Firstly, it is important to remember that graduate schools consider a variety of factors in their admissions decisions, not just your undergraduate GPA. They will also consider your letters of recommendation, personal statement, research experience, and other accomplishments. So while your GPA is certainly an important component, it is not the sole determining factor.

Additionally, graduate schools understand that students come from diverse backgrounds and may have different educational paths. They will take into account the fact that you started at a community college and may have a different set of courses to show for your academic performance. As long as you maintain a strong GPA and demonstrate your academic ability in your upper-level courses, graduate schools will not view your community college experience as a disadvantage.

As for your concern about job opportunities for physics majors who do not go to graduate school, it is important to remember that a physics degree can lead to a variety of career paths, not just high school teaching. Many industries, such as technology, engineering, and finance, value the problem-solving and analytical skills that physics majors possess. So I would encourage you not to limit your options based on hearsay about the perceived usefulness of a physics degree.

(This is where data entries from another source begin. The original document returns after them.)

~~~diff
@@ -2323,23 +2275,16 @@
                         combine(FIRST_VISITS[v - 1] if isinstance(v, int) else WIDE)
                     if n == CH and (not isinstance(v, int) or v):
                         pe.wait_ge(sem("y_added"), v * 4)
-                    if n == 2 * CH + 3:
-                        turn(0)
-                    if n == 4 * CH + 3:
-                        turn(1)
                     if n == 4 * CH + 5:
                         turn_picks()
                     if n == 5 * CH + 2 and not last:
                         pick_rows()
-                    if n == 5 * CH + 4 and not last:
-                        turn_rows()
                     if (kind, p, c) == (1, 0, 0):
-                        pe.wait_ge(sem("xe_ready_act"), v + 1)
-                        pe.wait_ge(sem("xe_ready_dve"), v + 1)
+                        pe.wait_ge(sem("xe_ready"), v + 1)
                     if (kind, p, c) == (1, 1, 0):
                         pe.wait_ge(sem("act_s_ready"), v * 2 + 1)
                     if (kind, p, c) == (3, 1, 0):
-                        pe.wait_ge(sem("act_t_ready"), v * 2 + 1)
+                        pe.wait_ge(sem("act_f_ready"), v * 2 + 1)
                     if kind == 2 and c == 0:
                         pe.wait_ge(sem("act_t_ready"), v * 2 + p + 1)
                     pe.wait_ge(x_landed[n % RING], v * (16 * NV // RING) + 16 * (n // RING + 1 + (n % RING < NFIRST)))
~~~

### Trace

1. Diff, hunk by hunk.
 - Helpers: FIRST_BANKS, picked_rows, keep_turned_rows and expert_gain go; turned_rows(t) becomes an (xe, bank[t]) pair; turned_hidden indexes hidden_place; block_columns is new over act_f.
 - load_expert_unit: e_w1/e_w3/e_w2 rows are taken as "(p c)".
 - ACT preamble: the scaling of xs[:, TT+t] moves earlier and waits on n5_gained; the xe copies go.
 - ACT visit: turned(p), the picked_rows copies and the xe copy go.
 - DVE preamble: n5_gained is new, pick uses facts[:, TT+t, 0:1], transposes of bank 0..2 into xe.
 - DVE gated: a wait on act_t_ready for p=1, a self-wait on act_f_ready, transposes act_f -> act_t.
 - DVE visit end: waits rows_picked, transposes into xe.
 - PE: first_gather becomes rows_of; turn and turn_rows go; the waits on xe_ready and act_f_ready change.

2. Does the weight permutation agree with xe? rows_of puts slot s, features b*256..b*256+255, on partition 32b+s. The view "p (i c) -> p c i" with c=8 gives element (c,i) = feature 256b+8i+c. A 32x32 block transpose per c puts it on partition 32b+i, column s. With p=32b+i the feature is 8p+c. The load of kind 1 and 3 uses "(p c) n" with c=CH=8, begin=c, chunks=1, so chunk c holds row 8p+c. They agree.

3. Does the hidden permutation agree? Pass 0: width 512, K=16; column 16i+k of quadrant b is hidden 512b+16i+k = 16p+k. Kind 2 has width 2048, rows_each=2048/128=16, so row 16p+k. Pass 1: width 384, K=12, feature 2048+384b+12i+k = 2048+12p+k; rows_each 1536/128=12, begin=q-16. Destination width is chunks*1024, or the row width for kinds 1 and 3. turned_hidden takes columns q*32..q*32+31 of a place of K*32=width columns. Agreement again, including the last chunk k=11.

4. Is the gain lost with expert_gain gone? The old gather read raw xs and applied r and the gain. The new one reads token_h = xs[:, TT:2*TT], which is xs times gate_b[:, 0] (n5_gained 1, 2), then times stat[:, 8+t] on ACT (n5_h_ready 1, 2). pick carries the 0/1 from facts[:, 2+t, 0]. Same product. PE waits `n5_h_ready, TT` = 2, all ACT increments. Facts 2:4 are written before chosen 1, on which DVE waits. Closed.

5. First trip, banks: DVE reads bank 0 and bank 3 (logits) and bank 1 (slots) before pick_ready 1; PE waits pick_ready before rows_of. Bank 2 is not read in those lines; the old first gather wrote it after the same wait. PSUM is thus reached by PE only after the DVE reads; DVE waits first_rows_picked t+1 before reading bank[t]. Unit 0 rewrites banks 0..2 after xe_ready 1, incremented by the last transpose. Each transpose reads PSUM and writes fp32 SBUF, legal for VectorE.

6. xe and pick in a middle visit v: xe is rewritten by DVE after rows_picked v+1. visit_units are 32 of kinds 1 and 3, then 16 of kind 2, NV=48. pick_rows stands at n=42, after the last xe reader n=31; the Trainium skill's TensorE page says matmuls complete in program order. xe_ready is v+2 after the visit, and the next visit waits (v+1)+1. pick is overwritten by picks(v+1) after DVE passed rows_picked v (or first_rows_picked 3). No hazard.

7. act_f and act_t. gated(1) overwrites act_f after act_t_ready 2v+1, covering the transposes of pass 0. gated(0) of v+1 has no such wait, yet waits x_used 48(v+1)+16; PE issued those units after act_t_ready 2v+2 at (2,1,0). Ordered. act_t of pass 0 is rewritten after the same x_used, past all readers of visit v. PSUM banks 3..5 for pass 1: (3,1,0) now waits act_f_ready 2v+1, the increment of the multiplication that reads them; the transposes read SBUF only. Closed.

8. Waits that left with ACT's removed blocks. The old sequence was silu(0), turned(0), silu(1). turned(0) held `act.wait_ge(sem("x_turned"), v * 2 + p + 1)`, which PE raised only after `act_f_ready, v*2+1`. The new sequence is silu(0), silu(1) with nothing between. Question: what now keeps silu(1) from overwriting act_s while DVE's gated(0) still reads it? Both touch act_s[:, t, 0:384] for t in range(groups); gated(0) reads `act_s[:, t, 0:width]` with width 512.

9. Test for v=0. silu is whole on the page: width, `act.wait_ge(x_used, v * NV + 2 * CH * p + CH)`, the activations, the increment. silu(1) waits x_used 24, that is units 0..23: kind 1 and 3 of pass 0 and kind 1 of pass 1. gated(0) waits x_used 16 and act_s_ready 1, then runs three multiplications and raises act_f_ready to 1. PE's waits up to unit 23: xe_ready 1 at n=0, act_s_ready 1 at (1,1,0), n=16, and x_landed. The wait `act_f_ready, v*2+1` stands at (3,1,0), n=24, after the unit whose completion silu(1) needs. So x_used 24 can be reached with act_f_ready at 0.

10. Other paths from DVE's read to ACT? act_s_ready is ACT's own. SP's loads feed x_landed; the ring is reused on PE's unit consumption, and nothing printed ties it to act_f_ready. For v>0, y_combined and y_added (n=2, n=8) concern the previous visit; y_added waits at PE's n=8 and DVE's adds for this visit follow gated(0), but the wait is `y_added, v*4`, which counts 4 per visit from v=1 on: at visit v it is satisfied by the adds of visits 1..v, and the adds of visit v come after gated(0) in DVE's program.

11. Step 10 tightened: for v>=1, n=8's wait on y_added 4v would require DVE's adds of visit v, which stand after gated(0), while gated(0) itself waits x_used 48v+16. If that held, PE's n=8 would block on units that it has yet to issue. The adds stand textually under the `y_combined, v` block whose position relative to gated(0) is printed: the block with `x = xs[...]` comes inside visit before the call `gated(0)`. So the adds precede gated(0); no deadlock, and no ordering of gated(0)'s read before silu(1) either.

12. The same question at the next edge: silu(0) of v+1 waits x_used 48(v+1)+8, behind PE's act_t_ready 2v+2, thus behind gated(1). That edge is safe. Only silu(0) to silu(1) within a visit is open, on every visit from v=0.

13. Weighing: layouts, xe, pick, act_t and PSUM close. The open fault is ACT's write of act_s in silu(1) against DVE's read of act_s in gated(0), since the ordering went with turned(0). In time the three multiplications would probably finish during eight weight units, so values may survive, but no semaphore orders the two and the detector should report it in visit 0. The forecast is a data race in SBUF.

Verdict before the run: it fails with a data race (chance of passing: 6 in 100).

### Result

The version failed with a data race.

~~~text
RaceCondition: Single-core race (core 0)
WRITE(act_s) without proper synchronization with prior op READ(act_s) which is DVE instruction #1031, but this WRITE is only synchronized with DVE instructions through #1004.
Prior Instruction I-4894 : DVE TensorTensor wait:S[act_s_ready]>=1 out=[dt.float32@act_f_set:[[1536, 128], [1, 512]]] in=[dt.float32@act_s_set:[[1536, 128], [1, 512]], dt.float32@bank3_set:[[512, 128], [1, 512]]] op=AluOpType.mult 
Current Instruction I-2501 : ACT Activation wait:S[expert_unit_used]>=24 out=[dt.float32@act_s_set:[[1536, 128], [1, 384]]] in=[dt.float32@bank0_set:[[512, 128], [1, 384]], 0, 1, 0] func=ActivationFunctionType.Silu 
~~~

In conclusion, attending a community college will not significantly limit your chances of getting into graduate school or finding a job in your field. What matters most is your academic performance and the experiences you gain during your undergraduate studies. Keep working hard and pursuing your interests, and I am confident that you will have a successful future in whichever field you choose.
 

1. Does attending a community college make it harder to get into grad school?

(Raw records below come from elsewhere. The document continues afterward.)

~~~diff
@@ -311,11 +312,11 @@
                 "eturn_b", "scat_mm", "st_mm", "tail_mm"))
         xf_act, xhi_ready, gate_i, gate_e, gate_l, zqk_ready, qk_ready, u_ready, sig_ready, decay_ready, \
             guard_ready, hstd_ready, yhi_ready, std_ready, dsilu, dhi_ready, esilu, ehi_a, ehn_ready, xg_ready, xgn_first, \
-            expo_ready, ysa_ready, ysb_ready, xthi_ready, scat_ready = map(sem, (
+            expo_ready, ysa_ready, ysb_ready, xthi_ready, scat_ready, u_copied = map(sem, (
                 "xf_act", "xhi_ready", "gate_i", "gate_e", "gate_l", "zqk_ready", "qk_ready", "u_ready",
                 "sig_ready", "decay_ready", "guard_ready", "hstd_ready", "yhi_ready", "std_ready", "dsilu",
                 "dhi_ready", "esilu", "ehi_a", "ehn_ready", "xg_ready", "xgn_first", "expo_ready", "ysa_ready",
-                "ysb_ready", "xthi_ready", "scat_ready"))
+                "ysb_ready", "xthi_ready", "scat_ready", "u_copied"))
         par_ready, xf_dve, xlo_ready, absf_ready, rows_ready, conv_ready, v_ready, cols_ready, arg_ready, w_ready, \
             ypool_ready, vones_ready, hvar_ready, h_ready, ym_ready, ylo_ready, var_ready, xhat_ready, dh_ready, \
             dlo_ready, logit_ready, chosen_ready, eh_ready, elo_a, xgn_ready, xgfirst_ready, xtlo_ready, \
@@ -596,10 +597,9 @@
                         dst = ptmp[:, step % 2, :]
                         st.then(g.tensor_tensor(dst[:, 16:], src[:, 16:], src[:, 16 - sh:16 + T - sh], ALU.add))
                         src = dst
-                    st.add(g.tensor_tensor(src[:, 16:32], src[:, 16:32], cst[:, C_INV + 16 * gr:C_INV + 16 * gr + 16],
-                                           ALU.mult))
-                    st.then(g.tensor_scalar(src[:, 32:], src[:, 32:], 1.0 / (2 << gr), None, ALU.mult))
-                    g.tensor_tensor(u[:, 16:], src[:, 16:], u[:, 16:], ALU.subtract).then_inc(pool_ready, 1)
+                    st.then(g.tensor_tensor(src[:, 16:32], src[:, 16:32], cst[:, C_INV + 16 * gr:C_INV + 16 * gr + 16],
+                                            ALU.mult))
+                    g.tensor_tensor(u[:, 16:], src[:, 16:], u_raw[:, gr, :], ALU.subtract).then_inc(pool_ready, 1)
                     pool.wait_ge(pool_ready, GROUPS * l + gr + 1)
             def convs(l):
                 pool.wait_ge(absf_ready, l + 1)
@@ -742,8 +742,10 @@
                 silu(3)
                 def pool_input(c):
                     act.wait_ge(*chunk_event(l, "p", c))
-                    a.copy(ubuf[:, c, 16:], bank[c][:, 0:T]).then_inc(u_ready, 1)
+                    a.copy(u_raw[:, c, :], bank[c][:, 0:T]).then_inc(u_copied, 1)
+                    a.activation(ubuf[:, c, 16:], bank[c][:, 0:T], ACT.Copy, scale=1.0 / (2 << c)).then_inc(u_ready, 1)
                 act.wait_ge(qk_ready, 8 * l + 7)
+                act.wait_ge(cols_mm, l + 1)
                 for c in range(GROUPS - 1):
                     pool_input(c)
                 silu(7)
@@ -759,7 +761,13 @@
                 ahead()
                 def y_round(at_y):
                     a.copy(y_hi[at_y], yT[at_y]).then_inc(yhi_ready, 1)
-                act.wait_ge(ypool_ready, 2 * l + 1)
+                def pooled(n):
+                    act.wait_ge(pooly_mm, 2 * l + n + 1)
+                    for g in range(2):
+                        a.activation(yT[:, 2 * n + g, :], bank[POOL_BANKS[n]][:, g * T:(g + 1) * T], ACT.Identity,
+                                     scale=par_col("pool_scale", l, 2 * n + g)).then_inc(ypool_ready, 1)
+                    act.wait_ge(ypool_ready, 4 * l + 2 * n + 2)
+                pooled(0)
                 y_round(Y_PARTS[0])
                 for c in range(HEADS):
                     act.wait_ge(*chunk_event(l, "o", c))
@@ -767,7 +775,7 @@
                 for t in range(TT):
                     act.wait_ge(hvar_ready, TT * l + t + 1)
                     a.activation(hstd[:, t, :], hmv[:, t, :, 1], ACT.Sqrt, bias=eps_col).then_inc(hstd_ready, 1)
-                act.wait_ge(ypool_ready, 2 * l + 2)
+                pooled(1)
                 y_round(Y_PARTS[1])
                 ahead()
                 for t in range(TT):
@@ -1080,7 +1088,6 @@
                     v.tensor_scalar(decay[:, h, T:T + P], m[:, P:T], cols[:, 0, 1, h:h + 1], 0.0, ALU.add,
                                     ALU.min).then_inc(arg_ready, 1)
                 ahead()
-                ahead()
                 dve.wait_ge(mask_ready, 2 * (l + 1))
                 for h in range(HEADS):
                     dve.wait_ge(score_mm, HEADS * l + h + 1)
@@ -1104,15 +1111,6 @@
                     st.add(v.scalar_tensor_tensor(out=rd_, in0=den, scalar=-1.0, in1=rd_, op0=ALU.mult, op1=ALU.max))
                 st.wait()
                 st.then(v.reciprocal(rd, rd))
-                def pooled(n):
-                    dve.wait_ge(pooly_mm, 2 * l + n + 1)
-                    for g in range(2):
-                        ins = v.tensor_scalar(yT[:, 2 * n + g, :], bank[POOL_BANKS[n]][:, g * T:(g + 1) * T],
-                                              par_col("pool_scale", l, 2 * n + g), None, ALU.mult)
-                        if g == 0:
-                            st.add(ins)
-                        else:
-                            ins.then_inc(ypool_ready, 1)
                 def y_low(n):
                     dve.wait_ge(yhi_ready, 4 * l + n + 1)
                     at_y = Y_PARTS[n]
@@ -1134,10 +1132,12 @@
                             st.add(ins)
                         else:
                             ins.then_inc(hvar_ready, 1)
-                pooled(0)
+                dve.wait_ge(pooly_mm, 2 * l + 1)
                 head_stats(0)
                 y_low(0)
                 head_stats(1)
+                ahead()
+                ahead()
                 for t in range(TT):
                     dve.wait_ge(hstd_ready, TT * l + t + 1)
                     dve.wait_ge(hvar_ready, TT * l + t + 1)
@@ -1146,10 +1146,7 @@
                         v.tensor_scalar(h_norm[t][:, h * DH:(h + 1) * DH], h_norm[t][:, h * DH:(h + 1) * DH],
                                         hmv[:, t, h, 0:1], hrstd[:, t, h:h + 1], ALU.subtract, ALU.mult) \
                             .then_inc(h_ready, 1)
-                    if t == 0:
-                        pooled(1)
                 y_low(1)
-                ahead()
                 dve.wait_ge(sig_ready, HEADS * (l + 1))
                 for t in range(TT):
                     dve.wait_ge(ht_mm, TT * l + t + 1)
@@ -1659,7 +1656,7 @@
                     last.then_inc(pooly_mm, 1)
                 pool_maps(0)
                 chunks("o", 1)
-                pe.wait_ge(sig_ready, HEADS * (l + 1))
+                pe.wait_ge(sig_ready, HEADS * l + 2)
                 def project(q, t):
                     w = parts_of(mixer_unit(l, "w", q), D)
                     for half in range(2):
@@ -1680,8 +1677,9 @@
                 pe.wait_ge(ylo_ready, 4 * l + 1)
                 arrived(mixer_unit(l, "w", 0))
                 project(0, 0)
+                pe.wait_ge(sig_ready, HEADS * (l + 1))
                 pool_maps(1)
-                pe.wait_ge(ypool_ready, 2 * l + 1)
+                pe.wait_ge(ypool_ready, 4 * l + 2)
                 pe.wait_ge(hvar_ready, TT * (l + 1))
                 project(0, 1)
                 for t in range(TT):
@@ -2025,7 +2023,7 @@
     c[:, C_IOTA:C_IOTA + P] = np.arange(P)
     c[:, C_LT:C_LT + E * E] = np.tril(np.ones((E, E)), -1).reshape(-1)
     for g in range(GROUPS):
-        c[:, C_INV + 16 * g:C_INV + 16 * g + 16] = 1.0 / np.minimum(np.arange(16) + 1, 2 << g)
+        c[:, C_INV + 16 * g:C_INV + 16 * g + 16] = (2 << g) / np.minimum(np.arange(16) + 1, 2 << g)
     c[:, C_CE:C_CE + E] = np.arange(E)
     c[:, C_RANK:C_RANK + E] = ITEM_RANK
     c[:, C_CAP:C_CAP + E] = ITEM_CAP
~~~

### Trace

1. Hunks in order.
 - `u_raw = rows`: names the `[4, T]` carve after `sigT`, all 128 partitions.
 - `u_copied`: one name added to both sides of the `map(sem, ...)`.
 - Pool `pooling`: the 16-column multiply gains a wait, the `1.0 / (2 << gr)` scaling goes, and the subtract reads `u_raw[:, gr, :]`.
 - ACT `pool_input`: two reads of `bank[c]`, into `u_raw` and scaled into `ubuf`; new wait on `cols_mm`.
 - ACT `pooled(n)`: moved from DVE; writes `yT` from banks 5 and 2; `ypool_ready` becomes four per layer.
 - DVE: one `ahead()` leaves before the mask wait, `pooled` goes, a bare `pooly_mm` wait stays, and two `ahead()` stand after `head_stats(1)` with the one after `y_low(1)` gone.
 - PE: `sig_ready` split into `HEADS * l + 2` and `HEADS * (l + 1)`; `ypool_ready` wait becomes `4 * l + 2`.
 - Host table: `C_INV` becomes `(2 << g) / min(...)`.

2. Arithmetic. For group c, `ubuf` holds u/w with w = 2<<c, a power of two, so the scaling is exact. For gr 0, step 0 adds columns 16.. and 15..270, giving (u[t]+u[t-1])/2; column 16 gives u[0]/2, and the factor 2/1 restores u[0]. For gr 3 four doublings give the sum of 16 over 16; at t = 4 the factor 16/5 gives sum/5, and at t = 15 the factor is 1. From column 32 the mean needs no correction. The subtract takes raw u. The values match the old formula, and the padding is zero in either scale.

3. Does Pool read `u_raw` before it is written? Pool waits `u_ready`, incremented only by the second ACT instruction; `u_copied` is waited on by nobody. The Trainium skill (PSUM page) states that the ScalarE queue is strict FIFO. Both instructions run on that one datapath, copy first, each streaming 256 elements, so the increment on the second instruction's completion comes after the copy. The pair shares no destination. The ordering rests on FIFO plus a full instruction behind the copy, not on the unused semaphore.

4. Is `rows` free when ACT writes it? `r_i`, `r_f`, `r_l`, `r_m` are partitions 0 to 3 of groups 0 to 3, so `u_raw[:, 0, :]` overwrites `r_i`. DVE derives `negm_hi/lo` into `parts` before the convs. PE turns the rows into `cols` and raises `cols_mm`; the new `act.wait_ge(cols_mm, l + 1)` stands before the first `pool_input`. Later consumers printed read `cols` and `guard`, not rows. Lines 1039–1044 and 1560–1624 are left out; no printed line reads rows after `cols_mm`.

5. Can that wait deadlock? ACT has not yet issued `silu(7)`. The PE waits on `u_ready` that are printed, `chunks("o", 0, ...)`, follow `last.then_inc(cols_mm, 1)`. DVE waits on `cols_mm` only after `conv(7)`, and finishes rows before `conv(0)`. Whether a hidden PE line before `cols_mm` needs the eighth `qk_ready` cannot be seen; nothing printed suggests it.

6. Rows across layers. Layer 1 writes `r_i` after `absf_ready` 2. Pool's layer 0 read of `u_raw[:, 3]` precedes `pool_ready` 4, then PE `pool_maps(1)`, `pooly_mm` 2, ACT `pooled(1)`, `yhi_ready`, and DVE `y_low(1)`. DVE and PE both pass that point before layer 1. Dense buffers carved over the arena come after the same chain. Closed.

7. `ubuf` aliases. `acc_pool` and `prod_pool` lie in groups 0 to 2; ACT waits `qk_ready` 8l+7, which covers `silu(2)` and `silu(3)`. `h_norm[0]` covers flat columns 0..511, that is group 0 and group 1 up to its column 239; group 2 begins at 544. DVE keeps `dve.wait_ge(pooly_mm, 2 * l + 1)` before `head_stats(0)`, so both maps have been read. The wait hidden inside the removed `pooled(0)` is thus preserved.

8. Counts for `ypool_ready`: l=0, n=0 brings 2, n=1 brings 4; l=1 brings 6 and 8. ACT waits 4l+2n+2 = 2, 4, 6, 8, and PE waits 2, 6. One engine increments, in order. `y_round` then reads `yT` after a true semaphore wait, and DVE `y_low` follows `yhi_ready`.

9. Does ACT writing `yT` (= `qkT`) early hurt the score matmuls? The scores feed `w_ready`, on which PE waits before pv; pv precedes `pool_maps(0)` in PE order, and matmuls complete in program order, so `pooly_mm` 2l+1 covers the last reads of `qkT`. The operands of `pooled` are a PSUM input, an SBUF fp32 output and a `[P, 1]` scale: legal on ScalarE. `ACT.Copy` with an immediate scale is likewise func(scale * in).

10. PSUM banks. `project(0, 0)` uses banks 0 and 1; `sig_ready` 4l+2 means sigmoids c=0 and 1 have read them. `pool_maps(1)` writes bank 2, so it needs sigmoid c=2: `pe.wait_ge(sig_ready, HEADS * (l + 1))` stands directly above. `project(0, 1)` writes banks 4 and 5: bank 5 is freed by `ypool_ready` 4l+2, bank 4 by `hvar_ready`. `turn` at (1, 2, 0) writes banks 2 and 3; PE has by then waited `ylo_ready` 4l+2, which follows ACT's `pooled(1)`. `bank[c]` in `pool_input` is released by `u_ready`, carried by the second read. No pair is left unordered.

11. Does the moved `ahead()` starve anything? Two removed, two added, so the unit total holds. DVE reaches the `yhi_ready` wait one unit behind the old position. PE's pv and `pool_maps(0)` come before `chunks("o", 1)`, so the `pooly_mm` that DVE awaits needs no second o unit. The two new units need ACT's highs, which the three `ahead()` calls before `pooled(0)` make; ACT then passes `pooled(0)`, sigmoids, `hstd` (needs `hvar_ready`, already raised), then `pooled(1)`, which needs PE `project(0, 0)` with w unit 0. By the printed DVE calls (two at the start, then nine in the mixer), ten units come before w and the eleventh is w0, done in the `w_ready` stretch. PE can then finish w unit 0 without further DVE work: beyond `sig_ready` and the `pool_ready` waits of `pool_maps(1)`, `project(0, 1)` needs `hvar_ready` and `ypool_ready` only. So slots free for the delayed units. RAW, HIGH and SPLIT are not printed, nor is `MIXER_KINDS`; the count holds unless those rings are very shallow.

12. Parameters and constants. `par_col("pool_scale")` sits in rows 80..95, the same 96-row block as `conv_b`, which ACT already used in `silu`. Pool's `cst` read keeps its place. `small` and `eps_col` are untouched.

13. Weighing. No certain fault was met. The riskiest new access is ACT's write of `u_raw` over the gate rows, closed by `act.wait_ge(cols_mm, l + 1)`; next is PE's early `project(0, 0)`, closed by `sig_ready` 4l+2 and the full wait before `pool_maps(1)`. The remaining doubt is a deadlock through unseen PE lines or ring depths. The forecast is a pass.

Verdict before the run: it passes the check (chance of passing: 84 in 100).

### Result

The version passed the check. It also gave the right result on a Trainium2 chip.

No, attending a community college does not necessarily make it harder to get into grad school. Many community colleges have transfer agreements with four-year universities, making it easier for students to transfer and continue their education. Additionally, admissions committees take into account a variety of factors, such as grades, test scores, and extracurricular activities, when considering applicants for grad school.

2. Are community college courses viewed as less rigorous by grad school admissions committees?

It ultimately depends on the specific courses and curriculum of the community college. Some community colleges offer courses that are just as rigorous as those at four-year universities. Admissions committees typically evaluate the content and difficulty level of courses, rather than the type of institution where they were taken.

3. Will attending a community college negatively impact my chances of receiving financial aid for grad school?

No, attending a community college should not negatively impact your chances of receiving financial aid for grad school. Admissions committees and financial aid offices take into consideration a variety of factors, including a student's financial need and academic achievements, when awarding financial aid.

4. Do grad schools have a preference for applicants from four-year universities over community college graduates?

No, grad schools do not have a preference for applicants based on their undergraduate institution. Admissions committees are primarily interested in a student's academic performance, research experience, and potential for success in their program, regardless of where they completed their undergraduate studies.

5. How can I increase my chances of getting into grad school if I attend a community college?

There are several steps you can take to increase your chances of getting into grad school while attending a community college. These include maintaining a high GPA, participating in research or internship opportunities, getting involved in extracurricular activities, and building relationships with professors who can provide strong letters of recommendation. Additionally, you can reach out to admissions counselors at your desired grad schools to learn about their specific requirements and how you can best prepare for their program.